Healthcare professionals must be careful when inserting birth control implants. If the contraceptive implant is difficult to locate by feel, they need to bring in a surgeon who has expertise in working close to nerves and blood vessels, four surgeons write in a new article.

Patients suffered severe nerve injury after removal of their contraceptive implants

Doctors warn that a hand surgeon should be called in if the procedure appears to be difficult.

Published

“Our Hand Surgical Unit has treated two young women for serious injuries to the ulnar nerve sustained during removal of contraceptive implants”, write several orthopaedists at Oslo University Hospital in a recently published article in Tidsskriftet for Den norske legeforening (Journal of the Norwegian medical association - link in English).

The women in question had slender upper arms and had a contraceptive device called Nexplanon implanted in their arm.
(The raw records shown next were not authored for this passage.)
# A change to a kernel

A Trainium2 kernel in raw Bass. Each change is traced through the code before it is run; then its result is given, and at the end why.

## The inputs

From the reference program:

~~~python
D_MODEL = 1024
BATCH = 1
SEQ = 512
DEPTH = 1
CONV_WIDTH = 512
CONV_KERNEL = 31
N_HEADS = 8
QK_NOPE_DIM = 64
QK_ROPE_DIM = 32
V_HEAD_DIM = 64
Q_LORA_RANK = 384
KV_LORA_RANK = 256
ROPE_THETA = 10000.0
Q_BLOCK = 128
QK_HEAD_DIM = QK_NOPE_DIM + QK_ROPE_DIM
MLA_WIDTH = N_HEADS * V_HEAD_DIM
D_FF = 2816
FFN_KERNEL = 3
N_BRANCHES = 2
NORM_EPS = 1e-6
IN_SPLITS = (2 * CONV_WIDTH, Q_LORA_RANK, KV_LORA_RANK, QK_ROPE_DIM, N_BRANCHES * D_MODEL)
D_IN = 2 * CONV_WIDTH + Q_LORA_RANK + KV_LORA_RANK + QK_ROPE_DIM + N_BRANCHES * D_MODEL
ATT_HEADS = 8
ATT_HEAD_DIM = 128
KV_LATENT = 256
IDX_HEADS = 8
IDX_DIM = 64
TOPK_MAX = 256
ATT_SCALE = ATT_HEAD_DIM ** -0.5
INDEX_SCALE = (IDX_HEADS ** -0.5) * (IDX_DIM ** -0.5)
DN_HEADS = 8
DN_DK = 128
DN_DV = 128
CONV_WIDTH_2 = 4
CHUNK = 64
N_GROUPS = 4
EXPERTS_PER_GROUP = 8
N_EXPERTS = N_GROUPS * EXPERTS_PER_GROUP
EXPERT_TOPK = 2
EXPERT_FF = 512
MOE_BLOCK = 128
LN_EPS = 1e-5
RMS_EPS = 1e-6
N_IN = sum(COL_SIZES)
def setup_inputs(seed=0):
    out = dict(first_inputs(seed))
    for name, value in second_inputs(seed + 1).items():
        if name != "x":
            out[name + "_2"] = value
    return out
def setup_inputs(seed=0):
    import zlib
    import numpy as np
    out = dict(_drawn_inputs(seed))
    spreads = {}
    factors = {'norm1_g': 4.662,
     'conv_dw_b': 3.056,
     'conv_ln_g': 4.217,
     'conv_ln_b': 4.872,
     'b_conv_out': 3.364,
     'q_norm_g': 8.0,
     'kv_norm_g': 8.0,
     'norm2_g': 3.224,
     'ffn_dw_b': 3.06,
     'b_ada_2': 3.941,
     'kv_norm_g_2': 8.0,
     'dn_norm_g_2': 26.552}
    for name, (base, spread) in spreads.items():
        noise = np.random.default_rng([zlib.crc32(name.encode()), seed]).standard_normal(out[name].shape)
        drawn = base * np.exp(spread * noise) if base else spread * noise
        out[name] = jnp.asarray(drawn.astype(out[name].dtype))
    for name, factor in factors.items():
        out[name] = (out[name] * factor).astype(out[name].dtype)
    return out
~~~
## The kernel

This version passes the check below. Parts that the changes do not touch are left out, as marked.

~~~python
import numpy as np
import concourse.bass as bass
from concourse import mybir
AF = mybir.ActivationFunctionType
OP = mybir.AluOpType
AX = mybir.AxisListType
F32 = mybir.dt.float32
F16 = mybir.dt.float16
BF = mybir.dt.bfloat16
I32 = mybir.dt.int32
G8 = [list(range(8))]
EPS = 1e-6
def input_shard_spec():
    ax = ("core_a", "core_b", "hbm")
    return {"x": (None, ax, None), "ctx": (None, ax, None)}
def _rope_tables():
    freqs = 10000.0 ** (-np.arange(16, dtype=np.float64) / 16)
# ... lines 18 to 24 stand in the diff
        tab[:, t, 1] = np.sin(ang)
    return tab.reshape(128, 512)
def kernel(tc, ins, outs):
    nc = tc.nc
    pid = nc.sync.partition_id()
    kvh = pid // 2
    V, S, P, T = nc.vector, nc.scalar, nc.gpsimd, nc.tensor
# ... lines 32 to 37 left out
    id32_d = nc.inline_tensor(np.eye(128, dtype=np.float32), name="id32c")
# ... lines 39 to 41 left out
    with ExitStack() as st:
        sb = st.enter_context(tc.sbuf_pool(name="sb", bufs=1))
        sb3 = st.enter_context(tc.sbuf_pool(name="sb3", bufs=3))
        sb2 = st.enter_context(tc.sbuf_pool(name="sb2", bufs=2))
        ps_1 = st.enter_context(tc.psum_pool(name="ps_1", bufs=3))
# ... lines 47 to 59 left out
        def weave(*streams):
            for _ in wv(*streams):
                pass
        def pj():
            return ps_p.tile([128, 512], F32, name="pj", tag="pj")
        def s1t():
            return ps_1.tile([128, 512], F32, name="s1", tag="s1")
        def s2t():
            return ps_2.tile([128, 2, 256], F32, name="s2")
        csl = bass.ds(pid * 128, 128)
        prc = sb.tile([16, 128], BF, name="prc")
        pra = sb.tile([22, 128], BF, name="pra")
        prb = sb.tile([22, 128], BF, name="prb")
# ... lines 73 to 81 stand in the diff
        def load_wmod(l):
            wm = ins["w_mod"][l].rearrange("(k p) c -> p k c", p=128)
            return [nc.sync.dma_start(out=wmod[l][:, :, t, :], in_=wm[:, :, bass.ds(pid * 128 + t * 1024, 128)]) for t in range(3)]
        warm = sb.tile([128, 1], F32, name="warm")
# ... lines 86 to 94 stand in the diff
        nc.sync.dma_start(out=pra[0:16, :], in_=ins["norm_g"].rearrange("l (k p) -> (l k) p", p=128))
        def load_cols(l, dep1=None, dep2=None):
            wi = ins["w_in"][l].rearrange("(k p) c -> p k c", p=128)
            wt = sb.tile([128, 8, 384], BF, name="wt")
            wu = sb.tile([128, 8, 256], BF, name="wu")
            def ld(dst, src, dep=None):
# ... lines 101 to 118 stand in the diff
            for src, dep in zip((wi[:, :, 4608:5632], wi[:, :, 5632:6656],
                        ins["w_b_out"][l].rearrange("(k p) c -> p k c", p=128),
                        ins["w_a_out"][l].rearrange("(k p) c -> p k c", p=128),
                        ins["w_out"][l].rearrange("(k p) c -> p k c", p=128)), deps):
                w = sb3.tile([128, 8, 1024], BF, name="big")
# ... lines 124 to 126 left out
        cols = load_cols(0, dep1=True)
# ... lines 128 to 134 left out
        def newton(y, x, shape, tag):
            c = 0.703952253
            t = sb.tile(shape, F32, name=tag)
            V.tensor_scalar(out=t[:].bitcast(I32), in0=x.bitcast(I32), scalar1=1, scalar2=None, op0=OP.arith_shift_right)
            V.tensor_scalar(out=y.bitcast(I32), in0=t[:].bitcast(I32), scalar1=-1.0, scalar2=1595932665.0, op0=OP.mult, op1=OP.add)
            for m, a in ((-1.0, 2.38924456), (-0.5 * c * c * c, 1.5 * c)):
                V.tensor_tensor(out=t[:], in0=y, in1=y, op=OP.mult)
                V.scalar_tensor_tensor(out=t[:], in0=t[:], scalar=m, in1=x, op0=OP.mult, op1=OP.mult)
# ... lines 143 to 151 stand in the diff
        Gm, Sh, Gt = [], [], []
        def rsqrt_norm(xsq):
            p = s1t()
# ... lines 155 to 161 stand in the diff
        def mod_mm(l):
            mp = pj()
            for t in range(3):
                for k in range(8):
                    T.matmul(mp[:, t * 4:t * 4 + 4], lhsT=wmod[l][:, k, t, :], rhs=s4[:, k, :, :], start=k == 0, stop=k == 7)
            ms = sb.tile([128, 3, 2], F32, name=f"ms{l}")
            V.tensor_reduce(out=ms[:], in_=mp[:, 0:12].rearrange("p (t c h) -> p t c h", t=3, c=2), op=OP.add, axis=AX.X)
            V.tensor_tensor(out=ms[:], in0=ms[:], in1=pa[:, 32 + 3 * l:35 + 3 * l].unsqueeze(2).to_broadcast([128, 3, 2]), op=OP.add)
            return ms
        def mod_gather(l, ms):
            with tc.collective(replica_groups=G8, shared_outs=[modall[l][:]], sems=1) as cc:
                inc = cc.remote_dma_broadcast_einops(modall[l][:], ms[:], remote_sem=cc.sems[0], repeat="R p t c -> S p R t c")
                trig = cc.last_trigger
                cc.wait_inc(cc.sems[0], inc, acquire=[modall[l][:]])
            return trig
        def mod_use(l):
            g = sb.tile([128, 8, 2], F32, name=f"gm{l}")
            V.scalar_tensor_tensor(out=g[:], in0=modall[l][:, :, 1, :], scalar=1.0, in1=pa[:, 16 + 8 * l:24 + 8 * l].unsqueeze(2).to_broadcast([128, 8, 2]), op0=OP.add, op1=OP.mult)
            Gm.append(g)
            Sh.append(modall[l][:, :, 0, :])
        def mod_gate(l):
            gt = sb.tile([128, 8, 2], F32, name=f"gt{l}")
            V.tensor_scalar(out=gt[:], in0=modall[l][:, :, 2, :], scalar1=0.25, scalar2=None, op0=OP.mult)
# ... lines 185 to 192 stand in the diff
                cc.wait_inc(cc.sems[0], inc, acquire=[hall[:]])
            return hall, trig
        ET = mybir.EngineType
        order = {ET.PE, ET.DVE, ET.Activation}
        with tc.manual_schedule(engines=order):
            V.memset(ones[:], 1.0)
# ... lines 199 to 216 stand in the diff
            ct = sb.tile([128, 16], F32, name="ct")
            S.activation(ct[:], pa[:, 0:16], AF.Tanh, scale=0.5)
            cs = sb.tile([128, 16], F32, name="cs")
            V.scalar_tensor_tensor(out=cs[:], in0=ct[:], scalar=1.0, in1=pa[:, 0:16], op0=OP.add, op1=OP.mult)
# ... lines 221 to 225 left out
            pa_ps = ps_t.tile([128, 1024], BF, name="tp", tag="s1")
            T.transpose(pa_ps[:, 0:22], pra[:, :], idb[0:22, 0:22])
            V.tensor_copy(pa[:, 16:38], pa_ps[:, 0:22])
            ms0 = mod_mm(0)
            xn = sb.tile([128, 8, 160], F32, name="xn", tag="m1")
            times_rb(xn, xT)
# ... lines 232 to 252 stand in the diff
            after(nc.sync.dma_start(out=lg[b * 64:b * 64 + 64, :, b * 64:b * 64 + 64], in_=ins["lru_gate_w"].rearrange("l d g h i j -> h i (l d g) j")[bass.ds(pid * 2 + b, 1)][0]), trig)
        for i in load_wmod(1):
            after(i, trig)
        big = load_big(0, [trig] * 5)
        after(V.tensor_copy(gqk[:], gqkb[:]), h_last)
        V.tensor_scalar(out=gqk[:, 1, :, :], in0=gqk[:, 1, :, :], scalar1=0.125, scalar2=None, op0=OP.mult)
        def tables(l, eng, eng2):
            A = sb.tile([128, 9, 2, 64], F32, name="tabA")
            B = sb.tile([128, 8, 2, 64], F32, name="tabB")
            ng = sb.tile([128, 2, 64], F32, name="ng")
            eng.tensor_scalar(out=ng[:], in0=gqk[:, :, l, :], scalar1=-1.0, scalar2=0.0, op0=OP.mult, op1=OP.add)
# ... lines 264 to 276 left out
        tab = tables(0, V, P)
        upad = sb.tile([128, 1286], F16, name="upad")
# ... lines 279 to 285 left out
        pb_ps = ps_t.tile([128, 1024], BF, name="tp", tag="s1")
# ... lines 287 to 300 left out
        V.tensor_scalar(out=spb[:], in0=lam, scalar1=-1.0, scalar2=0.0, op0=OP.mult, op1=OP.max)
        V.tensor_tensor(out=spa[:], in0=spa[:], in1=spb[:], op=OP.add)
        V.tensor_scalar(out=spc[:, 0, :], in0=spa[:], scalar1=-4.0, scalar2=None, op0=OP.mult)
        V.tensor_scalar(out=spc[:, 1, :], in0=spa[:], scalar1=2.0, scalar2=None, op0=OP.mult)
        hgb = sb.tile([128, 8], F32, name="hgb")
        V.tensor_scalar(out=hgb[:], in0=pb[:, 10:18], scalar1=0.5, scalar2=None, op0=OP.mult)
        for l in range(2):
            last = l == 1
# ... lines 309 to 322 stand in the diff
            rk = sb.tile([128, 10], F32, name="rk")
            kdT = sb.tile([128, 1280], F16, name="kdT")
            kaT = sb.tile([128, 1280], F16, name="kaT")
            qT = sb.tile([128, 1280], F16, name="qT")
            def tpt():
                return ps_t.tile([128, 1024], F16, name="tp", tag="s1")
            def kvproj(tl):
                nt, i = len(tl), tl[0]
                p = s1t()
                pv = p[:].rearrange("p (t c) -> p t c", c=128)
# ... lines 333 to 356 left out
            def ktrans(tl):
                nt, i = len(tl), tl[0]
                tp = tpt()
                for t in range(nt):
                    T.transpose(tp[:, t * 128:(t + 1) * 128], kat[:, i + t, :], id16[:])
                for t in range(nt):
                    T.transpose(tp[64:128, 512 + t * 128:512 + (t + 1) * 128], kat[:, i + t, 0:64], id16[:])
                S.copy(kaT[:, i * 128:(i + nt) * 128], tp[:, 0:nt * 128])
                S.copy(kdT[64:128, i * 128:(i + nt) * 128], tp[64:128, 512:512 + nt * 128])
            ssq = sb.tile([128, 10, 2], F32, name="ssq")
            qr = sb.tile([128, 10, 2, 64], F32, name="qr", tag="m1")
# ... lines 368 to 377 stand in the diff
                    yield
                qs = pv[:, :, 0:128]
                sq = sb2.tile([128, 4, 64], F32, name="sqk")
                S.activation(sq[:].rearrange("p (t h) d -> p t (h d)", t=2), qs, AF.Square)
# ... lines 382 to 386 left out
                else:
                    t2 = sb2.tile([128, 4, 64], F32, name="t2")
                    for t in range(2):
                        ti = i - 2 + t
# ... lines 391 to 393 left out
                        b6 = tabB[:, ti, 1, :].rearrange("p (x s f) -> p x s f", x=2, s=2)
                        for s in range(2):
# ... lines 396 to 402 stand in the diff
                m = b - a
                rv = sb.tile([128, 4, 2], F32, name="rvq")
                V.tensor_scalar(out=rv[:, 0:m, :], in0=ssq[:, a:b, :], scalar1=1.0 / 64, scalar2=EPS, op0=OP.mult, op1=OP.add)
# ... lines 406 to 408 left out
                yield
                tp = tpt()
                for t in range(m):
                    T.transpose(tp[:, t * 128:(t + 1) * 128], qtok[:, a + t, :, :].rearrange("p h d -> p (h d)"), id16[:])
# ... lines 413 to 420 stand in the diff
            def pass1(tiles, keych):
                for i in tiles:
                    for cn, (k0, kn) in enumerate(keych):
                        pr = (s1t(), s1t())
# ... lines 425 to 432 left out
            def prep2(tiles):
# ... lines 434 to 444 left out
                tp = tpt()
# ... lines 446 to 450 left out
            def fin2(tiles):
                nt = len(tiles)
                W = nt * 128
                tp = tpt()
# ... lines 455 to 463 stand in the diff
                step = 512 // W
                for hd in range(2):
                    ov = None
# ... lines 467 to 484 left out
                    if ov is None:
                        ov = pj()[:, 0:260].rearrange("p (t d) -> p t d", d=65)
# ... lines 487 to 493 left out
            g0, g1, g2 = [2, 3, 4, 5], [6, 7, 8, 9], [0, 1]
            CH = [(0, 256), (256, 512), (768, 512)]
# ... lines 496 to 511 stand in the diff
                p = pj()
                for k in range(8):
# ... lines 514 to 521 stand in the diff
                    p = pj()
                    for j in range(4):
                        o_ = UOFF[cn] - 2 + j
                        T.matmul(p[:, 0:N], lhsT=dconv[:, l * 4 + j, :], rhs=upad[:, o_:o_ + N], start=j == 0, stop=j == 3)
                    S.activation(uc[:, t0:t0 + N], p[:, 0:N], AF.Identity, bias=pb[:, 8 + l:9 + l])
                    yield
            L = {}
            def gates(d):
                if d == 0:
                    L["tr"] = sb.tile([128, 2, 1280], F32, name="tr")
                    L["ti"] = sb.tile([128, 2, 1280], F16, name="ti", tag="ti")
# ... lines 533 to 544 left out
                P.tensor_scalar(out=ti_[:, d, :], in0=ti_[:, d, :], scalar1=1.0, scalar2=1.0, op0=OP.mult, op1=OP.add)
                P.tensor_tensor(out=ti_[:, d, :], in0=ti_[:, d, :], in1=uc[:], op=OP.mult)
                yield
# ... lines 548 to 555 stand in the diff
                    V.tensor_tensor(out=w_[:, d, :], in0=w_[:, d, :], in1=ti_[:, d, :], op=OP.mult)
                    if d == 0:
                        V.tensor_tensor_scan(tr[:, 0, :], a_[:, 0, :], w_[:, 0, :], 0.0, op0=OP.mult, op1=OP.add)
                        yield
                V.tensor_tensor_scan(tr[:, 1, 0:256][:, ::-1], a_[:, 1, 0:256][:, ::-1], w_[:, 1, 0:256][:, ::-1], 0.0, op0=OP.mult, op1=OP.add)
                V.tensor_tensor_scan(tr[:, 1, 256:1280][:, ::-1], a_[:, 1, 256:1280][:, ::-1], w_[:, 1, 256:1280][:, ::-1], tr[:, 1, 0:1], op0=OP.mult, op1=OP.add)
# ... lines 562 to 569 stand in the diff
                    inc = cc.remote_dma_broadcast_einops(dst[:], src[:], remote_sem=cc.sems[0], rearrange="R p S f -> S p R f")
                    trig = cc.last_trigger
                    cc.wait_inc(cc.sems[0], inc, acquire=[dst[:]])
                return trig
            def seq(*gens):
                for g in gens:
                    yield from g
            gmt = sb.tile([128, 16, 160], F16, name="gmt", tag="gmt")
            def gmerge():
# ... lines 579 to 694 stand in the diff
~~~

Nexplanon is the only contraceptive implant available in Norway.

One patient had severe pain in her upper arm and down to the little finger side of her hand. This is the path of the ulnar nerve, which runs along that side of the forearm. The patient had suffered an ulnar nerve injury.

The patient’s implant was removed when it could no longer be identified by touching the patient's skin. The pains started after this removal.

If at any time the implant cannot be found by touch, it should be located and removed as soon as medically appropriate, according to Nexplanon's safety information.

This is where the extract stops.